Error code 126/127 when using mallet on Google colab

441 Views Asked by At
from gensim.models.wrappers import LdaMallet
# mallet_path = 'C:/Users/kmuth/Downloads/mallet-2.0.8/bin/mallet' # update this path
mallet_path = '/content/drive/MyDrive/data/mallet/mallet-2.0.8/bin/mallet'
ldamallet = gensim.models.wrappers.LdaMallet(mallet_path, corpus=doc_term_matrix, num_topics=15, id2word=dictionary)

I'm currently having this error: CalledProcessError: Command '/content/drive/MyDrive/data/mallet/mallet-2.0.8/bin/mallet import-file --preserve-case --keep-sequence --remove-stopwords --token-regex "\S+" --input /tmp/d20b66_corpus.txt --output /tmp/d20b66_corpus.mallet' returned non-zero exit status 126.

when trying to create an lda model using mallet as i have read it somehow does a better job than the built in lda model in the gensim package.

i'm trying to follow this tutorial(to try the mallet bit): https://www.machinelearningplus.com/nlp/topic-modeling-gensim-python/#14computemodelperplexityandcoherencescore

I would really appreciate any help as I don't have any idea to what the error is. Is it not finding the file, do I have to install it? Pretty much a noob

I have tried to change the mallet path around from my pc and from my drive with no avail.

Thank you, Sean

1

There are 1 best solutions below

3
gojomo On

IIUC, Google Colab runs on Google's servers.

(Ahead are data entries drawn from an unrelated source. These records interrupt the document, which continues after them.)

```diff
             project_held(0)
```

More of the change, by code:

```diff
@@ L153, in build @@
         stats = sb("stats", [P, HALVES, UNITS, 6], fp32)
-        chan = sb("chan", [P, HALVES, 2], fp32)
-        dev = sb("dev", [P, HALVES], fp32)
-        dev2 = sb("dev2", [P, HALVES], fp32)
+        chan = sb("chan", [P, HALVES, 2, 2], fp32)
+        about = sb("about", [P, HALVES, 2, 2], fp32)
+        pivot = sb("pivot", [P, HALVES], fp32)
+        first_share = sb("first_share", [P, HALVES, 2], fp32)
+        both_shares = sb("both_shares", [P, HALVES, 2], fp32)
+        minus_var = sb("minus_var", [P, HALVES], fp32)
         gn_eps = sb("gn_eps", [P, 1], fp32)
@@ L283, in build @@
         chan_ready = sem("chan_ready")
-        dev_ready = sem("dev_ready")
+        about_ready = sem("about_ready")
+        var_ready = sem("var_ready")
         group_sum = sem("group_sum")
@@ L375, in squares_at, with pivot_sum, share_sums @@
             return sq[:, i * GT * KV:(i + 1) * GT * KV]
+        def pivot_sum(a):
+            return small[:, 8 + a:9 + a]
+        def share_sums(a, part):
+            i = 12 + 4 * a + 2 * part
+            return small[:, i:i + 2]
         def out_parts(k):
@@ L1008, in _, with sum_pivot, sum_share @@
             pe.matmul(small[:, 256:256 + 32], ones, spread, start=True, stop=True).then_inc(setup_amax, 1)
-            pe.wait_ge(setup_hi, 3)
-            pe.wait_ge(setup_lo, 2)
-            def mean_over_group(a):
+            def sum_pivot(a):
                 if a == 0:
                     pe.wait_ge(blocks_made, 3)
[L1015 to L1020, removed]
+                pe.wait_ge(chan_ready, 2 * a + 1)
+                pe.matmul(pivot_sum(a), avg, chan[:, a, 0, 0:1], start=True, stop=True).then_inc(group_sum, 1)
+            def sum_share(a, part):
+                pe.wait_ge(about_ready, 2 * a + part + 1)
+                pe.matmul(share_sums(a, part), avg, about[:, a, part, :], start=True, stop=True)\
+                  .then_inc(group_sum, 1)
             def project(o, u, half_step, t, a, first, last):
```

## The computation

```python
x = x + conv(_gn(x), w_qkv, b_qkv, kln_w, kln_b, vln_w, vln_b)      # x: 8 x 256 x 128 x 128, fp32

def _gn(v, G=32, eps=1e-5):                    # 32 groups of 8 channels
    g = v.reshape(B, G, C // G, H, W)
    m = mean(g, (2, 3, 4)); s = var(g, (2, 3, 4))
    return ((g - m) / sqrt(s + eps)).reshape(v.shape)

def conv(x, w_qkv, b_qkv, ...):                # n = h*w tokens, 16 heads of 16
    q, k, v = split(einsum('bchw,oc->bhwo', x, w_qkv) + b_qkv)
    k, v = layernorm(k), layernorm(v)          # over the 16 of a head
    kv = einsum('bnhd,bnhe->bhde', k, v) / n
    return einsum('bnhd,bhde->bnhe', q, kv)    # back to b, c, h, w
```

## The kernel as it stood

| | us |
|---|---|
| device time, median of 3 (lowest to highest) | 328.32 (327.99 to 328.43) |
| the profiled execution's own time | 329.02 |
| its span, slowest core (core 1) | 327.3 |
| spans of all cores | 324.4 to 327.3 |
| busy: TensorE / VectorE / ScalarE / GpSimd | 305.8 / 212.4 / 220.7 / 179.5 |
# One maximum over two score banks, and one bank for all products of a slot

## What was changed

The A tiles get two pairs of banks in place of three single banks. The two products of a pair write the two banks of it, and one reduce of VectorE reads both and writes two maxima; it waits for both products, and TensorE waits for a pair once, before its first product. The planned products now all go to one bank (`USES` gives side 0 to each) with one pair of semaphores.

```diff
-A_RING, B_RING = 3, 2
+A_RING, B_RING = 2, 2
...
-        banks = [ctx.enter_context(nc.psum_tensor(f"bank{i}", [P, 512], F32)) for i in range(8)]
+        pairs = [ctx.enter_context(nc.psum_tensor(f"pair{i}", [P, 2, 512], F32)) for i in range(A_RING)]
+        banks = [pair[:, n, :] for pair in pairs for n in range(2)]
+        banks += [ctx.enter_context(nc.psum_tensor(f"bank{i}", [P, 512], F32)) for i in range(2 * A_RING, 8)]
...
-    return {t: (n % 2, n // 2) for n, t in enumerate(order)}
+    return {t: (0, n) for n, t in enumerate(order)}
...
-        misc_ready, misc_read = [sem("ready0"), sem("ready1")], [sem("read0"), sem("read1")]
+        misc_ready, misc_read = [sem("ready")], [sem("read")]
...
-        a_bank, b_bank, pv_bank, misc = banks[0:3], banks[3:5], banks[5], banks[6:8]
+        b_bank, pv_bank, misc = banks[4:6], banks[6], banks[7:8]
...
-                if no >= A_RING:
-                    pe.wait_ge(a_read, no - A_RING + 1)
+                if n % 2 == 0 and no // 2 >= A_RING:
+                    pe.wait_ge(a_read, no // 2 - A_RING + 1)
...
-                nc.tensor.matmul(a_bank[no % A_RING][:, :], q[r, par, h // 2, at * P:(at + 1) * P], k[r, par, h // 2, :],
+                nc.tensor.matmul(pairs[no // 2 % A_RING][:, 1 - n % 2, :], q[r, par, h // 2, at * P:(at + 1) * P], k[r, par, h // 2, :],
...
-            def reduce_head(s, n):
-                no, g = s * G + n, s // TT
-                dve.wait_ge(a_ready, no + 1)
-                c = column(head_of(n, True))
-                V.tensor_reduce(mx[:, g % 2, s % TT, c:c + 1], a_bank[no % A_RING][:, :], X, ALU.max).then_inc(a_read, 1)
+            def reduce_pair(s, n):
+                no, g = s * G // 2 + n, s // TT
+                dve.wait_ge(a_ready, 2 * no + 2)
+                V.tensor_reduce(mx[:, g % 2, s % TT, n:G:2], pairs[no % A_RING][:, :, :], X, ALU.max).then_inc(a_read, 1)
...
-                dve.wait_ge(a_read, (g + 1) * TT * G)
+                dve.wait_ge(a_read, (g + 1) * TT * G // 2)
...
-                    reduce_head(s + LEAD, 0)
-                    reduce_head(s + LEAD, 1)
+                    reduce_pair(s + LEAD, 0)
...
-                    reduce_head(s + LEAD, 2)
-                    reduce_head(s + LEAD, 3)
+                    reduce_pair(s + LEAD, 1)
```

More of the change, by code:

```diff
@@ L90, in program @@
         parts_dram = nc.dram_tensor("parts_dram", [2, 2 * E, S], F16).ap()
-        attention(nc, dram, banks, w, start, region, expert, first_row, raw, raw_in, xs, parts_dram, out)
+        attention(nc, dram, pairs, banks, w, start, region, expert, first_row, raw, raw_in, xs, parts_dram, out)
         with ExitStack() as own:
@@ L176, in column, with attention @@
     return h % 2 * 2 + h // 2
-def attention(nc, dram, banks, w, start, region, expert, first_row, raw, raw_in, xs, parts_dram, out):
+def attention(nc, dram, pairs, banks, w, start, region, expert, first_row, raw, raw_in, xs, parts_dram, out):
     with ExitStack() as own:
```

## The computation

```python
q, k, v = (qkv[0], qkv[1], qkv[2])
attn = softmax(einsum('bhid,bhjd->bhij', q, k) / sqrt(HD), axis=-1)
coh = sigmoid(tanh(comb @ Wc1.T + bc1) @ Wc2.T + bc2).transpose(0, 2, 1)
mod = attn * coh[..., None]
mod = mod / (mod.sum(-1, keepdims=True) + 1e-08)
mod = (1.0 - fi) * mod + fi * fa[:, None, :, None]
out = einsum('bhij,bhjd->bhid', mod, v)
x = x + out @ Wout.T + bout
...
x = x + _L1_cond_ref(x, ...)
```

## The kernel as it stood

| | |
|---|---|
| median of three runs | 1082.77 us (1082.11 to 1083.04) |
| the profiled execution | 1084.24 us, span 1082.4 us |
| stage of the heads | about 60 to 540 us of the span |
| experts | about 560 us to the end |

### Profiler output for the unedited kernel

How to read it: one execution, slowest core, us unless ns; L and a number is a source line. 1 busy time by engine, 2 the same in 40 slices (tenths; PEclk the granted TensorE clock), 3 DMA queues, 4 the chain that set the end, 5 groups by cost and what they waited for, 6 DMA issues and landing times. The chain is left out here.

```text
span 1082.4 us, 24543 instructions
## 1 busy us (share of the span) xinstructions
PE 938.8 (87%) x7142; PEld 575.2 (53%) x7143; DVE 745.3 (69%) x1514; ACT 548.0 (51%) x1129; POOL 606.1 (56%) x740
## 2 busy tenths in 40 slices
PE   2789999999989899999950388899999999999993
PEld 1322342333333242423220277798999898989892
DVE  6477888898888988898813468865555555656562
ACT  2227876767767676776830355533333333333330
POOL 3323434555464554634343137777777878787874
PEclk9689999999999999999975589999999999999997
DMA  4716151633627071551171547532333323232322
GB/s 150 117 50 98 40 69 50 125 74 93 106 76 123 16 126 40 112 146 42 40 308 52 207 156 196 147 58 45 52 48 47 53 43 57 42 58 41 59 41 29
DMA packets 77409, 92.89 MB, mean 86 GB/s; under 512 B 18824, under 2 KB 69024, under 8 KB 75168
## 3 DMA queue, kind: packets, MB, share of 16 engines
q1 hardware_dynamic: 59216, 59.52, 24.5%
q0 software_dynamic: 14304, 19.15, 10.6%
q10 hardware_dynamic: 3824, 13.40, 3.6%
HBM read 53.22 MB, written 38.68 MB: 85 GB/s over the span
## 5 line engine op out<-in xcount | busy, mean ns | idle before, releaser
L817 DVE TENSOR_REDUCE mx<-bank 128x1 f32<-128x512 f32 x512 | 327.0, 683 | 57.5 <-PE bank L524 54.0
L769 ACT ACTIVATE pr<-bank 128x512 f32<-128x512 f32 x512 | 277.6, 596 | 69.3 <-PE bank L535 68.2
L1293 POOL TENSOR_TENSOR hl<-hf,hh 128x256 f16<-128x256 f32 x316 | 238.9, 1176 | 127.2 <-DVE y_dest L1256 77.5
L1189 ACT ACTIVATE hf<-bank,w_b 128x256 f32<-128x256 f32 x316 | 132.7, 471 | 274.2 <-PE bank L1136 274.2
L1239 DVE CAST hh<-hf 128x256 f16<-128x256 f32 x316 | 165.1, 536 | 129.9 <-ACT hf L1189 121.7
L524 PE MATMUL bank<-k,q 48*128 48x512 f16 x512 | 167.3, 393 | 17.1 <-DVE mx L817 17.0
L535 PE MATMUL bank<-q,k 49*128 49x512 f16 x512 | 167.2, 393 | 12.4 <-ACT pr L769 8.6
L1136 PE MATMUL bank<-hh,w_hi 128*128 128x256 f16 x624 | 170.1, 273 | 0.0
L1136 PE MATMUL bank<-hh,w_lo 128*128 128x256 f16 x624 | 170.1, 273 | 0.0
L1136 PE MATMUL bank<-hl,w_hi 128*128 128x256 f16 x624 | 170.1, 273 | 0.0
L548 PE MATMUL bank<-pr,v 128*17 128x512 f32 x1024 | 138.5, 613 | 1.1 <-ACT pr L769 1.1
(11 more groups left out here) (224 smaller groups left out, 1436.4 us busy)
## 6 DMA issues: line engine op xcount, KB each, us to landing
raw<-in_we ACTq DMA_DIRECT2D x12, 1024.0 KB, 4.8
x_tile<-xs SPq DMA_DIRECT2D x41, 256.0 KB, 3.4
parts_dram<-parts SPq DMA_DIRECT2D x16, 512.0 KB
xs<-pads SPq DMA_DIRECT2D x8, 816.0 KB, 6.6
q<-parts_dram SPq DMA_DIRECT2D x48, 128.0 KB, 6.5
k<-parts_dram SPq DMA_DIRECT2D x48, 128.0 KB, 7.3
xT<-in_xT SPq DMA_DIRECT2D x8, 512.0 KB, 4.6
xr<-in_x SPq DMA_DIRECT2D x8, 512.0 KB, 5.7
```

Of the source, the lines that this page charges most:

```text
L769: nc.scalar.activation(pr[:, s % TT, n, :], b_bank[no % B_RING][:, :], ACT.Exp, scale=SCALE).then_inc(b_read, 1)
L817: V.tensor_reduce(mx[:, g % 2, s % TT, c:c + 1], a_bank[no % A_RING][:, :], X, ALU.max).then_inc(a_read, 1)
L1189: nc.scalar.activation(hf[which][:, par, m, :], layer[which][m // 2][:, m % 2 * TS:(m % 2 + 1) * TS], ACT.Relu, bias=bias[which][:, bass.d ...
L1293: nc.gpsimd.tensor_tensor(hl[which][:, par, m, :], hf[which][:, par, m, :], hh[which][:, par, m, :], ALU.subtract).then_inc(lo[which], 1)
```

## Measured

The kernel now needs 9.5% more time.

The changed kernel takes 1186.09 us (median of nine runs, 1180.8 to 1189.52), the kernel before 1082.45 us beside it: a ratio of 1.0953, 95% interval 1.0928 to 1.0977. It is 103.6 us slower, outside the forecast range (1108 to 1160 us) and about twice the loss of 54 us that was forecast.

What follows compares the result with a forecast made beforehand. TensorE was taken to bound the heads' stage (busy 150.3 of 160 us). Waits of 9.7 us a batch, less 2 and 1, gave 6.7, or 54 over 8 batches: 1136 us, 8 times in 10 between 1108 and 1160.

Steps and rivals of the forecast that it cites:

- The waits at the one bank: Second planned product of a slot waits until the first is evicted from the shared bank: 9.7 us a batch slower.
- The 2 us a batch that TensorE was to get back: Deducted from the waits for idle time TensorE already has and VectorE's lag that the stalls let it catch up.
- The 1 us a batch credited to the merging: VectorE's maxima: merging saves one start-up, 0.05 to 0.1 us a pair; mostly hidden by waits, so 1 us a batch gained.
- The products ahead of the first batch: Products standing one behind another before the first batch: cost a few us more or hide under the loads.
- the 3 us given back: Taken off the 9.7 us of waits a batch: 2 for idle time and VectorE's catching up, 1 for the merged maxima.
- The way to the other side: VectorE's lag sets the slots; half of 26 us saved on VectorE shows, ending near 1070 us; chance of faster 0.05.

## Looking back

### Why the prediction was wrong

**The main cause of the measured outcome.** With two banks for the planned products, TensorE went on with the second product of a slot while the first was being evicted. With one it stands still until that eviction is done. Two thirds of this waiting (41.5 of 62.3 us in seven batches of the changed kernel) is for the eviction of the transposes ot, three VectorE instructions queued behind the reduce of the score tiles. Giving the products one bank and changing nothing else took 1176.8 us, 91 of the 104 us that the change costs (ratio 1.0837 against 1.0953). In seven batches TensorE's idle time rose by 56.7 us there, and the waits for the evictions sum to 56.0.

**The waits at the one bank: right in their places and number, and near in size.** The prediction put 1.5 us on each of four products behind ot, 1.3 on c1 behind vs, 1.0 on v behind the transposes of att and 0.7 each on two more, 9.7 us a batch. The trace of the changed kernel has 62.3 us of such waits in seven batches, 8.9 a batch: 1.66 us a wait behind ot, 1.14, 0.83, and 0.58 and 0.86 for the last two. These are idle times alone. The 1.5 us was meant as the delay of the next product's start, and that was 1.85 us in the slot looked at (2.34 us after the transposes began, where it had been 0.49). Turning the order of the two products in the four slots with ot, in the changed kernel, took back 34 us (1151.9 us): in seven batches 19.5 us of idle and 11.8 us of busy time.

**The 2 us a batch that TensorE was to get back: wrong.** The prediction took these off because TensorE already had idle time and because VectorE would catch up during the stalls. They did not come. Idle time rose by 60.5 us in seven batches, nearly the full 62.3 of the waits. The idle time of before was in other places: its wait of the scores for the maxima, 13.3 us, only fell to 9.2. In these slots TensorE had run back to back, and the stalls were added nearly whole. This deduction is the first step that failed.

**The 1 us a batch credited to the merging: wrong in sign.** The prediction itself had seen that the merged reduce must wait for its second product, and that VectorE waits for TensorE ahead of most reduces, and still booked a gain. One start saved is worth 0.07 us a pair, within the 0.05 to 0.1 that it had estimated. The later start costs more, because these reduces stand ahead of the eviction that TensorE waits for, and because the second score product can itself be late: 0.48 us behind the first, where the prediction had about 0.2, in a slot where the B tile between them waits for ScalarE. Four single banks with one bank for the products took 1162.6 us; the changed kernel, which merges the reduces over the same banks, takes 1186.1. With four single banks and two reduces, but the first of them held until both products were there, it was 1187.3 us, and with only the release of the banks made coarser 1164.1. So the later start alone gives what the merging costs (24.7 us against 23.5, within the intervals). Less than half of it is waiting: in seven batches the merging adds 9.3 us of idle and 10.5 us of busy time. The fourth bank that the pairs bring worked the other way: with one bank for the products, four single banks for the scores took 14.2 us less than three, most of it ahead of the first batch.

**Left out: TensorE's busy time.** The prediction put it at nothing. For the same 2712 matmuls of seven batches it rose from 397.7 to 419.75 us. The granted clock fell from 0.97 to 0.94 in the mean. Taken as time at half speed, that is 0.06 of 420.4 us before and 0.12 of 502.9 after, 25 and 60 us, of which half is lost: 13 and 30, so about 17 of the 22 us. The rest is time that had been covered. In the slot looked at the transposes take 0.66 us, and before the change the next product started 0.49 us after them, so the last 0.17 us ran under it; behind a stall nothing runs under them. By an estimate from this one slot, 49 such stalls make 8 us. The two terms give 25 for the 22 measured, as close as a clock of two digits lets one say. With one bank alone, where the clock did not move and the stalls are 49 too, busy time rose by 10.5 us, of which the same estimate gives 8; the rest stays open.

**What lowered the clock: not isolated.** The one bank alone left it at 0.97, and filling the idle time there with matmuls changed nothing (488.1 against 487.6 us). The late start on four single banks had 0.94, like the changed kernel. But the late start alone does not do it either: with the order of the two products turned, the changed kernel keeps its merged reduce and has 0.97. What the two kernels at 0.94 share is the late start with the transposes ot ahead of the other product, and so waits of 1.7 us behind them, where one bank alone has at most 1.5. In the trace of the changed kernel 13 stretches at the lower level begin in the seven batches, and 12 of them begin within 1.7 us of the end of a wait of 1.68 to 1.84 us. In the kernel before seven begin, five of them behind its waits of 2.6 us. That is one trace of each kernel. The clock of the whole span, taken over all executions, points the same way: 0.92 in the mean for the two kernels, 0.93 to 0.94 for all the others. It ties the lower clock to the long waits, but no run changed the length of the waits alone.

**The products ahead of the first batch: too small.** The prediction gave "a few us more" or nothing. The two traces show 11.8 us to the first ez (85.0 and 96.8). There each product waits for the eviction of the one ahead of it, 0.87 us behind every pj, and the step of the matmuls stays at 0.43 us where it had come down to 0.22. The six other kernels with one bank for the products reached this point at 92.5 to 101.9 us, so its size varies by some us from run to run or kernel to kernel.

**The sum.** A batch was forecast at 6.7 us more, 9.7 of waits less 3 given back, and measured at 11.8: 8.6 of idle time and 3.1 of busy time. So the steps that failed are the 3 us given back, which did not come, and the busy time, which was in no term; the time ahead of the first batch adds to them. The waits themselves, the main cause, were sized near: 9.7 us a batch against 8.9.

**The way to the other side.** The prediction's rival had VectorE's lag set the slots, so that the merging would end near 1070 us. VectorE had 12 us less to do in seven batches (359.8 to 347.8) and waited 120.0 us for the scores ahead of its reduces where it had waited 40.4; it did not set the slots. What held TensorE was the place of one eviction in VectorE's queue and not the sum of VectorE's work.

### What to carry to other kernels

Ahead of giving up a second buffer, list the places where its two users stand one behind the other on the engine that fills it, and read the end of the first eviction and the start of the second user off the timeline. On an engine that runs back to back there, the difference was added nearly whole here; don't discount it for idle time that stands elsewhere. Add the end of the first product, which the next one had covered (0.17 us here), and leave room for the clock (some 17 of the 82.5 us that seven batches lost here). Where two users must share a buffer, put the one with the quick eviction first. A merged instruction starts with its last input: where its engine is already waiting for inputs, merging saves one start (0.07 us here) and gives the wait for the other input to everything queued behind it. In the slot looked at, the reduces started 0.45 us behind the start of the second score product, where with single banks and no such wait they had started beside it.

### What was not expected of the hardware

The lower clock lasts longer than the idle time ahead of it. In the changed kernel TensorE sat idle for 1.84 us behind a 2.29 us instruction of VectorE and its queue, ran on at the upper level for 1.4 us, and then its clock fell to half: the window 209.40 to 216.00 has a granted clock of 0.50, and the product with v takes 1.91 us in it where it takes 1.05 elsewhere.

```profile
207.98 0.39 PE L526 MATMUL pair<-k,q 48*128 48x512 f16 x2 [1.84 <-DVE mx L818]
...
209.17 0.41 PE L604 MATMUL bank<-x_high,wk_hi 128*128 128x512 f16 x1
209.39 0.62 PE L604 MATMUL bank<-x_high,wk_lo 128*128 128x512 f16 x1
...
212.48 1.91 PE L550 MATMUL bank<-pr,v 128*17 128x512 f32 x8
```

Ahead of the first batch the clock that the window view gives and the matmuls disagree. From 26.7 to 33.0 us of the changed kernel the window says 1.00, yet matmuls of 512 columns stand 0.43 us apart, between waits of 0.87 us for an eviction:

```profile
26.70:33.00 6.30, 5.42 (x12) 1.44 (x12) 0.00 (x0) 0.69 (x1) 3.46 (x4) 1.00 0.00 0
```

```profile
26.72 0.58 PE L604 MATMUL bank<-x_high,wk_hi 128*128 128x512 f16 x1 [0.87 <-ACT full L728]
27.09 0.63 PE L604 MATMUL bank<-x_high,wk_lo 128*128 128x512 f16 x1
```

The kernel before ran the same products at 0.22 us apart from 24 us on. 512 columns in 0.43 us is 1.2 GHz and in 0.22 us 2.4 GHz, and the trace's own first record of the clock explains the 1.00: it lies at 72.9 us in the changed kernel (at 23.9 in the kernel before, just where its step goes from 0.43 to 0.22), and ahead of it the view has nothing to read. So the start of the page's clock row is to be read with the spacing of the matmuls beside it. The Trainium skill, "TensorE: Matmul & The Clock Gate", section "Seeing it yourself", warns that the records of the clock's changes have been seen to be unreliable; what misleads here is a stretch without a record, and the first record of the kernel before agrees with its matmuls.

Did you compile/install the native mallet executable (on which that gensim.models.wrappers.LdaMallet depends) to a path and format – accessable to the notebook – from which the Google Colab notebook can execute it? (Is that even allowed in Google Colab?)

Note also that the latest (4.0+) versions of Gensim have eliminated the wrappers as somewhat awkward to use, hard-to-maintain, & somewhat redundant with other implementations. So you may want to consider using Gensim's own LdaModel instead of this no-longer-supported wrapper of another package.